The Bureau of Justice Statistics compiles this type of information from their crime victimization surveys. On the most basic level, one could say no based on this graph:
Violent crime (murder, rape, robbery, assault) has been committed against males at a higher rate since at least 1973. However, looking at the graph and examining the underlying data, one can see that males have experienced a sharper decline (63%) than females (52%). Reviewing data from the 2006 and 2007 Crime Victimization surveys one finds that the rate between males (22.5) and females (18.9) has narrowed further. So, in the next 5 years we might see that violent crimes are committed against females at a greater rate than males.
So initially, I'll say that I disagree with Weerd, with some stipulations. 1) I'm looking at data from the US. 2) The trend indicates that Weerd will be right in a few years (so he may just be ahead of his time). If I stopped there, this would be an uncharacteristically short blog. So I won't. Perhaps my initial disagreement is wrong.
Based on the violent crime rates, about 2.7 million are committed against men and 2.4 million are committed against women. While not identical, it should be close enough to find any disproportionate amounts. The two impacts that I want to look at are deaths and injuries. So, let me change my original question to "Does violent crime cause a disproportionate number of deaths and injuries to females?" I'll use WISQARS as my source data for the years 2001 - 2006 (reason being that they have deaths recorded through 2006 and their comparable injury information only goes back to 2001). It should be noted that the death information will be more accurate since it is gathered by counting the total number of deaths. Injuries is done using a survey method and extrapolating to the entire population. As usual, my conclusions will come at the end (hence the word conclusion), and I'll be more than happy to tell you if I am wrong. So, in summary to start, based on the BJS chart, for the present time, I think Weer'd is wrong. Let's see who is right?
Violent crime as defined by the government consists of murder, rape, robbery and assault. WISQARS has a dataset for fatal injuries that has a subcategory of homicide. As part of the non-injury dataset, it has subcategories for sexual assault and other assault. I'll use the sexual assault as a rough approximation of rape injuries. The other assault I will use for the robbery and assault category. These categorizations are not perfect, but we rarely get to do a lab experiment when it comes to crime (those pesky criminals don't always cooperate and it is hard to get volunteers to be the victims). I'll then see how the comparative WISQARS rates match up to the BJS rates. A couple of things that I won't be looking at is the psychological cost of these crimes and the monetary cost of these crimes.
To begin I used the homicide and assault categories to gather information on cut/pierce, drowning, fall, fire/burn, firearm, poisoning, struck by/against, suffocation, and motor vehicle.

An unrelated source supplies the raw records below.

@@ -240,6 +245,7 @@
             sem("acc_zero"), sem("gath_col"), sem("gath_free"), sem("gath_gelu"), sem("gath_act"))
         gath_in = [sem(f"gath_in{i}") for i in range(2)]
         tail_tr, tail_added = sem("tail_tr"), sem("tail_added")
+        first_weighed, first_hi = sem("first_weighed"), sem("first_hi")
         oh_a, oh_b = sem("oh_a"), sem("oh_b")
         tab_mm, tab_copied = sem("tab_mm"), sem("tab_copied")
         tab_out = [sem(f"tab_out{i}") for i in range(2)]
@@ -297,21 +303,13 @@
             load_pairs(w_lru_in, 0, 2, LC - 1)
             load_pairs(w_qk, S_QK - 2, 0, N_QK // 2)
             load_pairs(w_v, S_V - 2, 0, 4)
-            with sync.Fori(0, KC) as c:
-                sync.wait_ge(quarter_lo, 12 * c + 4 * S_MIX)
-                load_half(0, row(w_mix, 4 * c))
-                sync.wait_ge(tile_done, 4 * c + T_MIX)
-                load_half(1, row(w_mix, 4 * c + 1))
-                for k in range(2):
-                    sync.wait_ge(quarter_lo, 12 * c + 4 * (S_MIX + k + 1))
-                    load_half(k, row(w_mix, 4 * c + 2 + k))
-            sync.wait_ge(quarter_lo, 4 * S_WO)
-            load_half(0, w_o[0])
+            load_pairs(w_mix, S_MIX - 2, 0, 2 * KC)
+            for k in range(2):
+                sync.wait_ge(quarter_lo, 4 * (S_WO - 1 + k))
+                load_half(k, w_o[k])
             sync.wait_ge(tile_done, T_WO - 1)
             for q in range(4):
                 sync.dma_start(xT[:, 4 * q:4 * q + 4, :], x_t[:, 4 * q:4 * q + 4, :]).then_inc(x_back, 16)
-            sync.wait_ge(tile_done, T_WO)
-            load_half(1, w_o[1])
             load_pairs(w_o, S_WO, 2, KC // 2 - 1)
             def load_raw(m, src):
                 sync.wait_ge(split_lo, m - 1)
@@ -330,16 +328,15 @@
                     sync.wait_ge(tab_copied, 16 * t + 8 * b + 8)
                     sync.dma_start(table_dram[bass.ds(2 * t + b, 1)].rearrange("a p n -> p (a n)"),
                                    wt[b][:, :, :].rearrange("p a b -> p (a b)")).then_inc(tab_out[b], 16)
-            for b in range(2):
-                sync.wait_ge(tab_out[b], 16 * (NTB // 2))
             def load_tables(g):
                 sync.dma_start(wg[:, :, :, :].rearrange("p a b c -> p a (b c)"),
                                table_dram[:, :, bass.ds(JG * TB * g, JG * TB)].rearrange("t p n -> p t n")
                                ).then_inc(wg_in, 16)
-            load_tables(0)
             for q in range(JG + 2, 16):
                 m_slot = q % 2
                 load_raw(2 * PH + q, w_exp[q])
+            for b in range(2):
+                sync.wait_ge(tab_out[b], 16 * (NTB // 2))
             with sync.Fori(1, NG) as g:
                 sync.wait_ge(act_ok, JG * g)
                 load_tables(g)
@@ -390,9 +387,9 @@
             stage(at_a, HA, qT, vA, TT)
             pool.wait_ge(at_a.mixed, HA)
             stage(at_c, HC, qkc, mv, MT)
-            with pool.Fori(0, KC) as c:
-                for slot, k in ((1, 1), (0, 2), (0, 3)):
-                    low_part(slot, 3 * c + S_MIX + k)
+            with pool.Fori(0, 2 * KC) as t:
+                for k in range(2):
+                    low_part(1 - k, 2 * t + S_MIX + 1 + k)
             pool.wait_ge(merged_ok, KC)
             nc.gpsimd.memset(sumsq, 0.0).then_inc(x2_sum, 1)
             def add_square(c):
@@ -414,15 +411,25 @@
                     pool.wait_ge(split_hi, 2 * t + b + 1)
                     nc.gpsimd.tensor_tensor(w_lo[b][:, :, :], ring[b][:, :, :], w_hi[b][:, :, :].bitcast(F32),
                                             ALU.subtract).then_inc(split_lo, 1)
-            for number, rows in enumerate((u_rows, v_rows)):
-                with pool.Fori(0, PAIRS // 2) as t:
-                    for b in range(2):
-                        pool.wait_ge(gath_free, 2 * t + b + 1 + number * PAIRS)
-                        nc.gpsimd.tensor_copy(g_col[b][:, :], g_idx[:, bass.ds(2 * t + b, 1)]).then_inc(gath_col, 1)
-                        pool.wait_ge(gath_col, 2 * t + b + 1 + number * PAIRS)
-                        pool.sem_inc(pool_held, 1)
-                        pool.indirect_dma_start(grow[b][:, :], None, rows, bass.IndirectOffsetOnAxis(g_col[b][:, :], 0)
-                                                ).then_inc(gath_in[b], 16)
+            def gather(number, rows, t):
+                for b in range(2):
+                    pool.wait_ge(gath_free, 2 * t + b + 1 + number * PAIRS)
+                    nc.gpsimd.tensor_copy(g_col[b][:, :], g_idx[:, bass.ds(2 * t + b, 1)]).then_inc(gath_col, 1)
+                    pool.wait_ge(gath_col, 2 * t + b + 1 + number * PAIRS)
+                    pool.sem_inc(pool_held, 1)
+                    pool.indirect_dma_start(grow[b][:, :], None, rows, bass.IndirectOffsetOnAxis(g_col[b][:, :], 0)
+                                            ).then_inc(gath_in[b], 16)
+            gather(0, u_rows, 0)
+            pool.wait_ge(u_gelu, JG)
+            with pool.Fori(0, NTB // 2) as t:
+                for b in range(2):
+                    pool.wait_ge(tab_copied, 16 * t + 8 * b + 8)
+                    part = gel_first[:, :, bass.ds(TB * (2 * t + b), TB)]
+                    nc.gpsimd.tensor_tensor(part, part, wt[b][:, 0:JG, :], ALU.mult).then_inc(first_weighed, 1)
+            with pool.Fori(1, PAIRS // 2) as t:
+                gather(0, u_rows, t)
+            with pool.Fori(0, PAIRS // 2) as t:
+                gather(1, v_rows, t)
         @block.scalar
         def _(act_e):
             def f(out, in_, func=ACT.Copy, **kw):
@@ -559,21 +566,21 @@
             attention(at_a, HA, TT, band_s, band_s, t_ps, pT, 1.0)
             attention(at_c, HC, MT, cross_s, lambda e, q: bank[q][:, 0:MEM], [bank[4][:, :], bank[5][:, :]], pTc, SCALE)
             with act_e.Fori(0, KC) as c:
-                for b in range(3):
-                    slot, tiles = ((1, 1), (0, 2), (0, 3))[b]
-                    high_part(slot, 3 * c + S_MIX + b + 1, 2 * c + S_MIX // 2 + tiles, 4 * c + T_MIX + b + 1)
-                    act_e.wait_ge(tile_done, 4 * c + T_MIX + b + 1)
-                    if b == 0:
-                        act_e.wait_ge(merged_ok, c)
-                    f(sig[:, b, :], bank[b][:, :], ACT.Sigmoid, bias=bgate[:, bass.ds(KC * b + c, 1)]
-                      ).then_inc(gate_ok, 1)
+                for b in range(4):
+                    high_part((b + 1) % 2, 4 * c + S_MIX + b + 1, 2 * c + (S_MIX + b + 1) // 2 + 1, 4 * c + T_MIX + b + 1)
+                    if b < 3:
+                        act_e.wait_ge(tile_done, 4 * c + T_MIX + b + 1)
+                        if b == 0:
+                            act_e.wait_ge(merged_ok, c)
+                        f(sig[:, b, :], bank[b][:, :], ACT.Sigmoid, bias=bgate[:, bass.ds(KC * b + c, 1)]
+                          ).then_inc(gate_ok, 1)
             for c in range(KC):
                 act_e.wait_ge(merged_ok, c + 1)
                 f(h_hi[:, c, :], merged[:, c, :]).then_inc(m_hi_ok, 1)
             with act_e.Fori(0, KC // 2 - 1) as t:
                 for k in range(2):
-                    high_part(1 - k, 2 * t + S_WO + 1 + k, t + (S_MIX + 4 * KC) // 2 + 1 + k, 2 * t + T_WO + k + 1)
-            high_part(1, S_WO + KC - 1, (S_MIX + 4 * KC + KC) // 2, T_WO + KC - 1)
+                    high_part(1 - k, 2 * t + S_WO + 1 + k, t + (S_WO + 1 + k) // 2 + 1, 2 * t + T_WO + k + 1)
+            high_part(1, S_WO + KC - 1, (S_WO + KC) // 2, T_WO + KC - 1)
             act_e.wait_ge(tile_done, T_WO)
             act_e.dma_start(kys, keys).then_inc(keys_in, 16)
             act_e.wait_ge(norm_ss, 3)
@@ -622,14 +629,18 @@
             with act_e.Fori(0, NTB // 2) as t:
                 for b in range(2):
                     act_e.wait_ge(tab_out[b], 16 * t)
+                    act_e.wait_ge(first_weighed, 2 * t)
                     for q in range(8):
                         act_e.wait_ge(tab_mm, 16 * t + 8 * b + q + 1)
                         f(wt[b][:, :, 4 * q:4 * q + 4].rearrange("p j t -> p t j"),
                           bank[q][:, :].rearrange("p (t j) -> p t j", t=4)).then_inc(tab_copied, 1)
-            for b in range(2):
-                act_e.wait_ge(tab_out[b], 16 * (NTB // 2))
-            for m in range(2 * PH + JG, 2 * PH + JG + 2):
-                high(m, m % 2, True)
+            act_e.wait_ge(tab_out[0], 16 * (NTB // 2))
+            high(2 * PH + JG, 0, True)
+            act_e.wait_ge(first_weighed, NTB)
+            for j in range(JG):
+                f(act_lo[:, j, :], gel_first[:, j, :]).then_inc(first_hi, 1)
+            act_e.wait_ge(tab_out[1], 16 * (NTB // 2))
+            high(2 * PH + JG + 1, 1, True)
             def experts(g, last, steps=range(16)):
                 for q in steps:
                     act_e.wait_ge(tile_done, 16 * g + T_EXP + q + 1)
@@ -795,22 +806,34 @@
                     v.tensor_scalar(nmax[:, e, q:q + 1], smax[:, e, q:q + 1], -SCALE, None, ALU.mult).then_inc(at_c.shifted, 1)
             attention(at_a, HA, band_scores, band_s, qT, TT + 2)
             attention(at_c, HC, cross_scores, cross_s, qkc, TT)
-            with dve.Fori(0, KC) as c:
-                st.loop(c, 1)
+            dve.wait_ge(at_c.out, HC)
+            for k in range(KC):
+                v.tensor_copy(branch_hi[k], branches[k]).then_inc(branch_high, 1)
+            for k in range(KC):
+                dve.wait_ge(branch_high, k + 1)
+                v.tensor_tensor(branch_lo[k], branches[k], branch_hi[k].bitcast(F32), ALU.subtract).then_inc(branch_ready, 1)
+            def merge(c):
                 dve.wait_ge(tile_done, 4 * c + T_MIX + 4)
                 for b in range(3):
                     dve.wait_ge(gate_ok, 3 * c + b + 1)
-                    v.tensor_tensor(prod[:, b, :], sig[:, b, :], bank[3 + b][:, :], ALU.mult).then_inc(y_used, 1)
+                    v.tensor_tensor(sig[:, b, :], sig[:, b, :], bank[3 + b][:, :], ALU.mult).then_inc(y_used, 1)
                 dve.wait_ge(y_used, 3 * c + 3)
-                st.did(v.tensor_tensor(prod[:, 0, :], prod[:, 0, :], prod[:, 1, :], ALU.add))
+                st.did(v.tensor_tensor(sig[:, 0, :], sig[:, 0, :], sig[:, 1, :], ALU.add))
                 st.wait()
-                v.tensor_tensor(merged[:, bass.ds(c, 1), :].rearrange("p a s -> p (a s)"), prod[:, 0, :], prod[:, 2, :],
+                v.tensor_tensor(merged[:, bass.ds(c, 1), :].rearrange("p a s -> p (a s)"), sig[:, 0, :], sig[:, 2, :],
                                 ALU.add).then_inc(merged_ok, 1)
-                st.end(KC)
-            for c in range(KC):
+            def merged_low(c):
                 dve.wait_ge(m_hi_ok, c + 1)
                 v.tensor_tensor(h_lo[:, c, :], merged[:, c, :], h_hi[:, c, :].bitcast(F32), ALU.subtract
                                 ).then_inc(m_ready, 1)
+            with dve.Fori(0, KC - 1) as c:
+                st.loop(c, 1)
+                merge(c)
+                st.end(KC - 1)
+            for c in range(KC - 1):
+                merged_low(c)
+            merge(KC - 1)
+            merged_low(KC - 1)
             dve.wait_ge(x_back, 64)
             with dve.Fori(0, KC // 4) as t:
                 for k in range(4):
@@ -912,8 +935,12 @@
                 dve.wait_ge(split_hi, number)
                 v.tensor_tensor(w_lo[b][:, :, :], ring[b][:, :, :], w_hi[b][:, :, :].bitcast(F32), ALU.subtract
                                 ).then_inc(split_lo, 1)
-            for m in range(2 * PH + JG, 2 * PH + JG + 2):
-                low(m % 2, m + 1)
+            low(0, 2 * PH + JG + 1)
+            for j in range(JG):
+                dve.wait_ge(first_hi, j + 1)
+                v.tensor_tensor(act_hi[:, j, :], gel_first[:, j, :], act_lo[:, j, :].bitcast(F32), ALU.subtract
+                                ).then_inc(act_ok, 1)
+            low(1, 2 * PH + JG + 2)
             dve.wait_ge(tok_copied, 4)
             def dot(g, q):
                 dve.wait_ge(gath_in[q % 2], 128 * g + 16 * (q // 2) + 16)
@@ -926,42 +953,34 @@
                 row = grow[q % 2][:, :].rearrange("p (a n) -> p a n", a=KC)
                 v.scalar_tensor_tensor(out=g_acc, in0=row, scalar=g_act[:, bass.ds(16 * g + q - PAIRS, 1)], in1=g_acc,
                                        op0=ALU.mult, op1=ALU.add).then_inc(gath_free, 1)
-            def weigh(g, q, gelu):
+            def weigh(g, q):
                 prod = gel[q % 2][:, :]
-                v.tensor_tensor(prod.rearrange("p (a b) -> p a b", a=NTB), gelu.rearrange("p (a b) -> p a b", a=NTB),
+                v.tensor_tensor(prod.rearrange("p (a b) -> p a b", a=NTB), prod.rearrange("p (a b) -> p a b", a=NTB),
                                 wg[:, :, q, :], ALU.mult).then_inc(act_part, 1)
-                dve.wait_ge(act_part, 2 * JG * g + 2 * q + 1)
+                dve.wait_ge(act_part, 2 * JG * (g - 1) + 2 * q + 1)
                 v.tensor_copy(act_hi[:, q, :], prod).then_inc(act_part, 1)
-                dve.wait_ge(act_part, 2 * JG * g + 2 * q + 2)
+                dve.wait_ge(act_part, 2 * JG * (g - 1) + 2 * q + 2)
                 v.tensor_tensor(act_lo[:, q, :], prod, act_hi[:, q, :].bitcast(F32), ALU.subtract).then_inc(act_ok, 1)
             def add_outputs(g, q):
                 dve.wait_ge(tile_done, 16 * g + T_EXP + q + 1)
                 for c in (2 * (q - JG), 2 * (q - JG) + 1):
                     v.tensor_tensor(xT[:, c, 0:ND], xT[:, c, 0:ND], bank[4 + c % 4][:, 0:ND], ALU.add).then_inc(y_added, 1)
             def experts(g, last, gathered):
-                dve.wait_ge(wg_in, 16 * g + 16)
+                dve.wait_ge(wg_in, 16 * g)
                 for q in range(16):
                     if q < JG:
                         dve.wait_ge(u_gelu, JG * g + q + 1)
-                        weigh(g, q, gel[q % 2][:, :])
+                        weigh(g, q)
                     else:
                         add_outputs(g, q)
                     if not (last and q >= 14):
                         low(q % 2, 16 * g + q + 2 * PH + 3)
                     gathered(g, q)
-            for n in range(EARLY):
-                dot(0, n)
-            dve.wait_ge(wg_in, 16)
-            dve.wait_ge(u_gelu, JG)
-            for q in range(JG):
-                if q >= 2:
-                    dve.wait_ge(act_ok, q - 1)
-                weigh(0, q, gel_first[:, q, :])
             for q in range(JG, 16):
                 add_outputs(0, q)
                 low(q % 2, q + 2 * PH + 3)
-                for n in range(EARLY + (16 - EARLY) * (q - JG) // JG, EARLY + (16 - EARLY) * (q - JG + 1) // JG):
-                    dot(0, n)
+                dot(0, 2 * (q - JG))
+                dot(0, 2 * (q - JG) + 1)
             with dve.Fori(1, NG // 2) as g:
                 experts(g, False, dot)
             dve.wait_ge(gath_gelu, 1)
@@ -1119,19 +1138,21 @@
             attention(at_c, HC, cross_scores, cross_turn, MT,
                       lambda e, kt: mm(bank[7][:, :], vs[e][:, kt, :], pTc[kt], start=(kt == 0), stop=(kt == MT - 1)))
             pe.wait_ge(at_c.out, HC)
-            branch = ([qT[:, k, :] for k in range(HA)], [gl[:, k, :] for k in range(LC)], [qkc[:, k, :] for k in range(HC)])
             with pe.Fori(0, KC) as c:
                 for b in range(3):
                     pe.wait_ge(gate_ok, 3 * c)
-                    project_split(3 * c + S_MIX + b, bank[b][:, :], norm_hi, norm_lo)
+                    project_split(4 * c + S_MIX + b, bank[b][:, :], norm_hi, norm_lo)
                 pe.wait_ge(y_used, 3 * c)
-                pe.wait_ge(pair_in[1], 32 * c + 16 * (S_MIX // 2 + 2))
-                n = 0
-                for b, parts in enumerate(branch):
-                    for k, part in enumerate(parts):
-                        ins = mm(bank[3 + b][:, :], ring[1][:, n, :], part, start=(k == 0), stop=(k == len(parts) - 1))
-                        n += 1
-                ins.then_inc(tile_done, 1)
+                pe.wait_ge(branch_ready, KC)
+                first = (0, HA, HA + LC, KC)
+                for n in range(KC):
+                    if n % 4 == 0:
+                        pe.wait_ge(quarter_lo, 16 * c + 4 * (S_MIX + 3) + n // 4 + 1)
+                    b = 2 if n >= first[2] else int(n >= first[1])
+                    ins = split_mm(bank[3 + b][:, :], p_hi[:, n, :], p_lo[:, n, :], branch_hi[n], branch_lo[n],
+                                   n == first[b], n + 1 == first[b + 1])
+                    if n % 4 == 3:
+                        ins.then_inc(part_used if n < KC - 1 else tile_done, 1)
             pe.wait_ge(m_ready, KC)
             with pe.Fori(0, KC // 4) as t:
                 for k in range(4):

Then I calculated the comparative rate between the two as a percentage (female rate/male rate * 100). If the percentage is greater than 100% than it disproportionately affects females.
To begin here is the graph of homicides:The first thing that caught my eye was that only suffocation and drowning had any values above 100%. From a logical standpoint this makes sense. Murder by suffocation and drowning are brute force methods. There are no force multipliers. A rope may be used around someone's neck but this does not necessarily multiply the force. Given the fact that the average male has more upper body strength than the average female and that predators (criminals) tend to target the weak, it makes sense that brute force methods would disproportionately affect women. However, as can be seen from the total, homicide statistics are driven by firearm homicides which disproportionately affect men (five times the rate as women). Looking at the BJS rate comparison from 2005 the comparative rate is 26%. This is very similar to what I found from WISQARS.